Input data:
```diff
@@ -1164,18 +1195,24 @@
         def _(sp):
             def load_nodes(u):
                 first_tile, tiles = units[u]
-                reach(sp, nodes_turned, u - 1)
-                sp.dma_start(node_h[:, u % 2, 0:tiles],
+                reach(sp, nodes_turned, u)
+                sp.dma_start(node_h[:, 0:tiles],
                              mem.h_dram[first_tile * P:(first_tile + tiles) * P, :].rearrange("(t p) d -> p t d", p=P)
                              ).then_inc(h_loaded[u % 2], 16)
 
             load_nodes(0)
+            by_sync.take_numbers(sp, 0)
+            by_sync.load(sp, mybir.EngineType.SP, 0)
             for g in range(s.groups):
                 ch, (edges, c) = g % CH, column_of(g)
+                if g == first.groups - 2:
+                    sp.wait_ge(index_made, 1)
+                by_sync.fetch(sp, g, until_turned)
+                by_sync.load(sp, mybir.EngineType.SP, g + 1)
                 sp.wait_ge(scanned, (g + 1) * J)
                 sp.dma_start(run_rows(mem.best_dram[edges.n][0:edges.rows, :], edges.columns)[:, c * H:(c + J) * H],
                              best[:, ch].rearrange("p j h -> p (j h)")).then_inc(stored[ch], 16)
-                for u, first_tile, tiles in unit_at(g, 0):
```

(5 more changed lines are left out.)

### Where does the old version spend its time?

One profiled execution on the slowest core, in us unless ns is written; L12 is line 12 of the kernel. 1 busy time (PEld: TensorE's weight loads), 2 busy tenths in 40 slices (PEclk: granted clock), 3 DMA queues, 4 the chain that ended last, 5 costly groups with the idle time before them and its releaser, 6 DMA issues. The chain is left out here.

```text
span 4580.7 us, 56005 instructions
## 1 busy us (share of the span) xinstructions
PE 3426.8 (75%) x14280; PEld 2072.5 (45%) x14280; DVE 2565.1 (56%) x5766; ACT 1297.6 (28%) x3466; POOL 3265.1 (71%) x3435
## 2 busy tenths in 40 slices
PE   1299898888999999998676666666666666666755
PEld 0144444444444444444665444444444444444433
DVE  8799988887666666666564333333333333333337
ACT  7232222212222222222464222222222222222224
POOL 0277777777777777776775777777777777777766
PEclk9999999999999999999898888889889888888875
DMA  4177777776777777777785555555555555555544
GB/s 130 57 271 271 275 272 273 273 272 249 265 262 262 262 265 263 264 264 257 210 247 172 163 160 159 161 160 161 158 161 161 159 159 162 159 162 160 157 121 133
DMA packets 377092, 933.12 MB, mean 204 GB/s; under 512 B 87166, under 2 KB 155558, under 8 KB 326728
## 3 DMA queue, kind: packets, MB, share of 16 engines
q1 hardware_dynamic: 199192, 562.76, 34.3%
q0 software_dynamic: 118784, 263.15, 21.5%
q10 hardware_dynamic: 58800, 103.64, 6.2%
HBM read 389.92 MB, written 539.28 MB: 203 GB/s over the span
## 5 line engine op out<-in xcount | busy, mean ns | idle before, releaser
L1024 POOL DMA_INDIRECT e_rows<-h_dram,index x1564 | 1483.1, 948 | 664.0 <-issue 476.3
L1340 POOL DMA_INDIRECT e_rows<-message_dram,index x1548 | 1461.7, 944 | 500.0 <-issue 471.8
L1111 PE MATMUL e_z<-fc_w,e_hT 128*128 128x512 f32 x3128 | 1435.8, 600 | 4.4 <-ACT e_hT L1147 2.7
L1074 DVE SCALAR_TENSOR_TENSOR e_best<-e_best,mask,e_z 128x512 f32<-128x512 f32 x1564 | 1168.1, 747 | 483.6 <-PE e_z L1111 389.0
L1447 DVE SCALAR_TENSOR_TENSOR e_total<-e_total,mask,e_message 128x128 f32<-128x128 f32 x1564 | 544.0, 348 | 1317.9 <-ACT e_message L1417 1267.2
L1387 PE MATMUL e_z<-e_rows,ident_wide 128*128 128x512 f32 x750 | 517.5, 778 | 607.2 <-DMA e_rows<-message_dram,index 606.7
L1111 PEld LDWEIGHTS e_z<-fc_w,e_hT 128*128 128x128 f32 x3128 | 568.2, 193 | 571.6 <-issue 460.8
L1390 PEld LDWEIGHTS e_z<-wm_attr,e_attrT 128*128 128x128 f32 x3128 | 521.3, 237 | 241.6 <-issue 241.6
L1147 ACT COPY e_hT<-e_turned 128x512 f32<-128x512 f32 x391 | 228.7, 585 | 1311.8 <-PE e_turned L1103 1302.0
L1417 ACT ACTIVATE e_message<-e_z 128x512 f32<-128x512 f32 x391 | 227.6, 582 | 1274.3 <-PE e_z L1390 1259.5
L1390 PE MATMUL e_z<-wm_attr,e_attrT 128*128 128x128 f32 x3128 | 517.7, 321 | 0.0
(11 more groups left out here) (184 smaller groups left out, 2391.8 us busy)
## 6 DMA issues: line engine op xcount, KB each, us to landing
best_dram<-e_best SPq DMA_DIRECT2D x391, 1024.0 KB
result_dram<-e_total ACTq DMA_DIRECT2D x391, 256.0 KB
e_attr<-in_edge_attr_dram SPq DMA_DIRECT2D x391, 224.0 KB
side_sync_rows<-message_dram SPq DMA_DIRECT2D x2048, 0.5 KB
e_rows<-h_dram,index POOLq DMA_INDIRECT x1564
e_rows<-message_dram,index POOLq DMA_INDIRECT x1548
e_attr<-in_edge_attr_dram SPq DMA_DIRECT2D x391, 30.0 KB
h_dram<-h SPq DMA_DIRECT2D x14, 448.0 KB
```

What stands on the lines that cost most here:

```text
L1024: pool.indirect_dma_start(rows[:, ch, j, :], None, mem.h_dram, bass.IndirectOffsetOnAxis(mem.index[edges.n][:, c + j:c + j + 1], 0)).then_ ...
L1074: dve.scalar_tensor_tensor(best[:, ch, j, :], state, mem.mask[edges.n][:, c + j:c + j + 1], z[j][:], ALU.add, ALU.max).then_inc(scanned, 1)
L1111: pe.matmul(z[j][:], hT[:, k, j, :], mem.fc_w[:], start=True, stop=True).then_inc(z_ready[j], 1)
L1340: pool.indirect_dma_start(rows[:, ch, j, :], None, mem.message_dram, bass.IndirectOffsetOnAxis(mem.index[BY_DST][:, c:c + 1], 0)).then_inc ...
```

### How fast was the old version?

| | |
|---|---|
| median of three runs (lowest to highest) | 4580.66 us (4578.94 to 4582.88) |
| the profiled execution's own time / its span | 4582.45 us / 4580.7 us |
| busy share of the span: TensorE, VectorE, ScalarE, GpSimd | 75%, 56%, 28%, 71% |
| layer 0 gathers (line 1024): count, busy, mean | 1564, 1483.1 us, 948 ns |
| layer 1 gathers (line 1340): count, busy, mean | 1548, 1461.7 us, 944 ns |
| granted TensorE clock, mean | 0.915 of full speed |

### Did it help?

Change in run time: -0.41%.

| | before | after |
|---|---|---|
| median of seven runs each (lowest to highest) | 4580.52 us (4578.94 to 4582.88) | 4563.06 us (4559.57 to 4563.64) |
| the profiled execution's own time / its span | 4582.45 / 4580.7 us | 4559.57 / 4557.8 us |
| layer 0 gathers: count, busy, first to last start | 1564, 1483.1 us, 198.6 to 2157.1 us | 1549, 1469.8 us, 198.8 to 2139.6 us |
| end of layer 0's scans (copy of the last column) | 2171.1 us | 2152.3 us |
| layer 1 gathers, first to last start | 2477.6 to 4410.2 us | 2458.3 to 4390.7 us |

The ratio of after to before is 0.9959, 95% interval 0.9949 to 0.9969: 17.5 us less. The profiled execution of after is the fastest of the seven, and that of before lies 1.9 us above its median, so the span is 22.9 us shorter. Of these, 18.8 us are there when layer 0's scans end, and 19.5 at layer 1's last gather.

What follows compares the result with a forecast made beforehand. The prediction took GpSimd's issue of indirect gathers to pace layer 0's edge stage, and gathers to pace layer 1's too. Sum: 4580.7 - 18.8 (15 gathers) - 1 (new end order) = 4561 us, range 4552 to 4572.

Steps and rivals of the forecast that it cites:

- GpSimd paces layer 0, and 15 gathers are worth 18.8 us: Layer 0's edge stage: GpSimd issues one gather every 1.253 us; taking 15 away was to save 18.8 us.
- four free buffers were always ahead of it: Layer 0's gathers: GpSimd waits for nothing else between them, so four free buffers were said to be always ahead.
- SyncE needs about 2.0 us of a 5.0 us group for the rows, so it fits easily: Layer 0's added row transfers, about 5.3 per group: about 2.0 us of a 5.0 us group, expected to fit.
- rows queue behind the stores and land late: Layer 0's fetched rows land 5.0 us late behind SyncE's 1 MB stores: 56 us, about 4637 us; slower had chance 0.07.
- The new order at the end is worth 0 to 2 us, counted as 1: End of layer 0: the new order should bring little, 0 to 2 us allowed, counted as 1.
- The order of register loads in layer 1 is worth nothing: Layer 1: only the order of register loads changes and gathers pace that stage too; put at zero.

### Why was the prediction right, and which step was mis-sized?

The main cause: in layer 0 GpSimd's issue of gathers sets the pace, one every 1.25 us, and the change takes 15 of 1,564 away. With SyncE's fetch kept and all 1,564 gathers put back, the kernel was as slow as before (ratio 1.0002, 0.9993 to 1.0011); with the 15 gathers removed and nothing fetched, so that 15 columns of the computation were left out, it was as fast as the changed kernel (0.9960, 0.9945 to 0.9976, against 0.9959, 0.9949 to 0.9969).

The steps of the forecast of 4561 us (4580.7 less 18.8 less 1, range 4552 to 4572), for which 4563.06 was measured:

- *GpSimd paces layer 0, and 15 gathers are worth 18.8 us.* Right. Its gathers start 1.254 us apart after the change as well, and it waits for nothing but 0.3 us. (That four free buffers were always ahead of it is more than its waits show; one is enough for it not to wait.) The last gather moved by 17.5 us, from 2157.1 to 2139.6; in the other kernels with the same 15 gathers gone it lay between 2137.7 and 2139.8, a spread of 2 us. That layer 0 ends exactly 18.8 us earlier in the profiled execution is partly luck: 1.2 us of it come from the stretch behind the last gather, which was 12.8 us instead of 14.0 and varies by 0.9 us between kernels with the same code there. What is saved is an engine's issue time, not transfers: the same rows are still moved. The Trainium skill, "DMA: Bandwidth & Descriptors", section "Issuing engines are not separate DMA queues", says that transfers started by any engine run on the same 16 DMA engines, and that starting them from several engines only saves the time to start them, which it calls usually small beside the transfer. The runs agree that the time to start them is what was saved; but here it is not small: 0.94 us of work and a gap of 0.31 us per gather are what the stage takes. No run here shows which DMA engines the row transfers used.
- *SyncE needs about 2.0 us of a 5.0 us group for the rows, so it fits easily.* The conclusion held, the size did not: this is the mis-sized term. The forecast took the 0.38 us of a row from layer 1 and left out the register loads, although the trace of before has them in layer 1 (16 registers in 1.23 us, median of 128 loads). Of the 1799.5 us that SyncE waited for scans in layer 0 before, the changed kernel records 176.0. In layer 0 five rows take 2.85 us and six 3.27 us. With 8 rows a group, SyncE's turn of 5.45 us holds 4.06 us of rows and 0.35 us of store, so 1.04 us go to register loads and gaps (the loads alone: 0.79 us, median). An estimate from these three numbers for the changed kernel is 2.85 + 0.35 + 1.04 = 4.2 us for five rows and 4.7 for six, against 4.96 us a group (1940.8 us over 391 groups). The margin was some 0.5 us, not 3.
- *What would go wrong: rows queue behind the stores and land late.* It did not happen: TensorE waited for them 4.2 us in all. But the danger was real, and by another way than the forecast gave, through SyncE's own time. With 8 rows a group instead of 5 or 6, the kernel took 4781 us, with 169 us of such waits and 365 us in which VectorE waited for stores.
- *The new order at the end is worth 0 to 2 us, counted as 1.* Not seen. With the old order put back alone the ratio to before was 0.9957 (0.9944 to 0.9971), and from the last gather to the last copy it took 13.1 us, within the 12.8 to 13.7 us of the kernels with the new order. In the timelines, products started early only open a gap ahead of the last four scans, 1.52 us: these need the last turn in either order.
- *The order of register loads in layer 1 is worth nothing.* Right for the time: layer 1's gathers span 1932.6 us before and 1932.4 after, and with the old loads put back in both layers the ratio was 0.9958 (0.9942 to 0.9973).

Work item: From the records above, reproduce exactly the lines from the one with "The main cause: in" to the one with "The steps of", both included, and no others.

Written response:
The main cause: in layer 0 GpSimd's issue of gathers sets the pace, one every 1.25 us, and the change takes 15 of 1,564 away. With SyncE's fetch kept and all 1,564 gathers put back, the kernel was as slow as before (ratio 1.0002, 0.9993 to 1.0011); with the 15 gathers removed and nothing fetched, so that 15 columns of the computation were left out, it was as fast as the changed kernel (0.9960, 0.9945 to 0.9976, against 0.9959, 0.9949 to 0.9969).

The steps of the forecast of 4561 us (4580.7 less 18.8 less 1, range 4552 to 4572), for which 4563.06 was measured:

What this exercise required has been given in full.